2.2 Metabolism considerations
Imatinib has excellent oral absorption in human (>95%) and individual variability is minimal (8, 9). Metabolism of imatinib occurs primarily in the liver via several cytochrome P450s with CYP3A4 being the major enzyme involved and CYP1A2, CYP2D6, CYP2C9 and CYP2C19 playing lesser roles. Alteration of CYP3A4 levels by co-administration of the CYP3A4 inducer rifampicin, decreased the Cmax and imatinib half-life by approximately 50% (9). Concurrent administration with the CYP3A4 inhibitor ketoconazole resulted in a 40% increase in imatinib AUC (10). Selected pharmacokinetic information is provided in Table 1.
Table 1.
Drug | Dose (mg) | %F | Cmax (μM) | AUC (μg*h/ml) | T1/2 (hr) | ref |
---|---|---|---|---|---|---|
Imatinib | 200 | 1.9 | 9.6 | 2.5 | (10, 109) | |
400 | 98 | 2.9 | 43 | |||
nilotinib | 400 | 1.2 | 5 | (110) | ||
400 BID | 4.1§ | 18 | ||||
200 | 0.8 | 10 | 16 | (21) | ||
dasatinib | 100 | 0.2 | (111) | |||
70 BID | 0.15 | 0.14 | 3 | (112) | ||
70 BID | 0.24§ | 0.2–0.5 | 5–7 | |||
gefitinib | 250 | 57 | 0.3 | 3.9 | 27 | (62, 113, 114) |
400 | 1.8§ | |||||
erlotinib | 300 | 5.3 | 43.6 | 12 | (82) | |
150 | 6–8§ | (68) | ||||
lapatinib | 100 | 0.2 | 1.4 | 10 | (92) | |
1000 | 3.2§ | 20.6 | (88) | |||
1500 | 4.3§ | 32 | (115) | |||
sorafenib | 50 | 1.0 | 11 | 29 | (100) | |
sunitinib | 50 | 0.06 | 0.36 | (116) | ||
50 | 0.23§ | 1.6 |
%F, fraction absorbed after oral dosing; Cmax, maximum concentration;
AUC, area under the curve; T1/2, half-life
Multiple day dosing
The major circulating imatinib metabolite is generated through the N-demethylation of the piprazine. This metabolite is also active and has a longer biological half-life than the parent, but the metabolite represents only 10–15% of the total drug level under steady state conditions.

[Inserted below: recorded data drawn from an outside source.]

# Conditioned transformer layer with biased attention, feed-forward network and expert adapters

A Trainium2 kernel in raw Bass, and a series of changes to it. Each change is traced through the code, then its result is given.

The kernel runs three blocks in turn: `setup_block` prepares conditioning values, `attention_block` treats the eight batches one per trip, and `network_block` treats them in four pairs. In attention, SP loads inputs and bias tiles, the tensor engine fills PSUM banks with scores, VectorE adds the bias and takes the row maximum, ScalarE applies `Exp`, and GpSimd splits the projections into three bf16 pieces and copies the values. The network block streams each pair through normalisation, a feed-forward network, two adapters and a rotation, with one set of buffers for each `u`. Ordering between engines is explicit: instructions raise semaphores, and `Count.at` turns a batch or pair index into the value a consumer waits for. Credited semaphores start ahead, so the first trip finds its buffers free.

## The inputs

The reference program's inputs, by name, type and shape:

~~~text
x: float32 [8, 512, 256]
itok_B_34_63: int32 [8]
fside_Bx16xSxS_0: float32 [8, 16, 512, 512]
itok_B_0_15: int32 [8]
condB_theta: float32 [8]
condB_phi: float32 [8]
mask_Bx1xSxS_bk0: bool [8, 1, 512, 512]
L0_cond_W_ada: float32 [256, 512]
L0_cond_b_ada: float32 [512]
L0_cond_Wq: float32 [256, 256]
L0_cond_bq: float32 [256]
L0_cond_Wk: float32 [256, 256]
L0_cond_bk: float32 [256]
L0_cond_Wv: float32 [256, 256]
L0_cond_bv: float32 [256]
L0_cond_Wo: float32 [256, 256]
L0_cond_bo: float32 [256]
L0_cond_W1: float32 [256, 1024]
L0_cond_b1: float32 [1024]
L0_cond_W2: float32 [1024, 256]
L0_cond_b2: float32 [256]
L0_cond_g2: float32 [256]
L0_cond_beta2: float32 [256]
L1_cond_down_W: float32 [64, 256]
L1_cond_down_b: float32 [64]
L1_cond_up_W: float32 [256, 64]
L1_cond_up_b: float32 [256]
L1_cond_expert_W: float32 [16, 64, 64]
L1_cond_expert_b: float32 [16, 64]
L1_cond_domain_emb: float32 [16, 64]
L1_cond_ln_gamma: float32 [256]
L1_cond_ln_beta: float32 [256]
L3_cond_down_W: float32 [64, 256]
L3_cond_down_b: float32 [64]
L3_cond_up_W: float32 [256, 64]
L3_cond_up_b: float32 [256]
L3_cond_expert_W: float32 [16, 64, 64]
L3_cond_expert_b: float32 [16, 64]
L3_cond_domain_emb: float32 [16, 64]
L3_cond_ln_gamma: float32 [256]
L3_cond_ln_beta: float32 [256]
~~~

Pharmacokinetic drug-drug interactions have been demonstrated with imatinib, which increased the AUC of the CYP3A4 substrate simvastatin by 3.5-fold (11). This observation is somewhat unusual as the KI for CYP3A4 inhibition by imatinib (8 μM) is two to three times above the imatinib Cmax under typical dosing regimens. However, plasma concentration may not reflect the concentration in the liver. The majority of P450 that metabolize imatinib are in the intestine and the liver. Local intestinal concentrations immediately after ingesting imatinib are likely to be high as are concentrations in the portal vein leading to the liver. Human tissue distribution data is not available for imatinib, but positron emission tomography (PET) studies in baboons using carbon-11-labeled imatinib provide some information (12). Drug accumulation was significant in the gall bladder and liver when compared to plasma or other tissues. This may explain why significant clinical 3A4-mediated drug-drug interactions were observed despite plasma levels below the KI. The limitation of this method is that PET does not distinguish between imatinib and imatinib metabolites.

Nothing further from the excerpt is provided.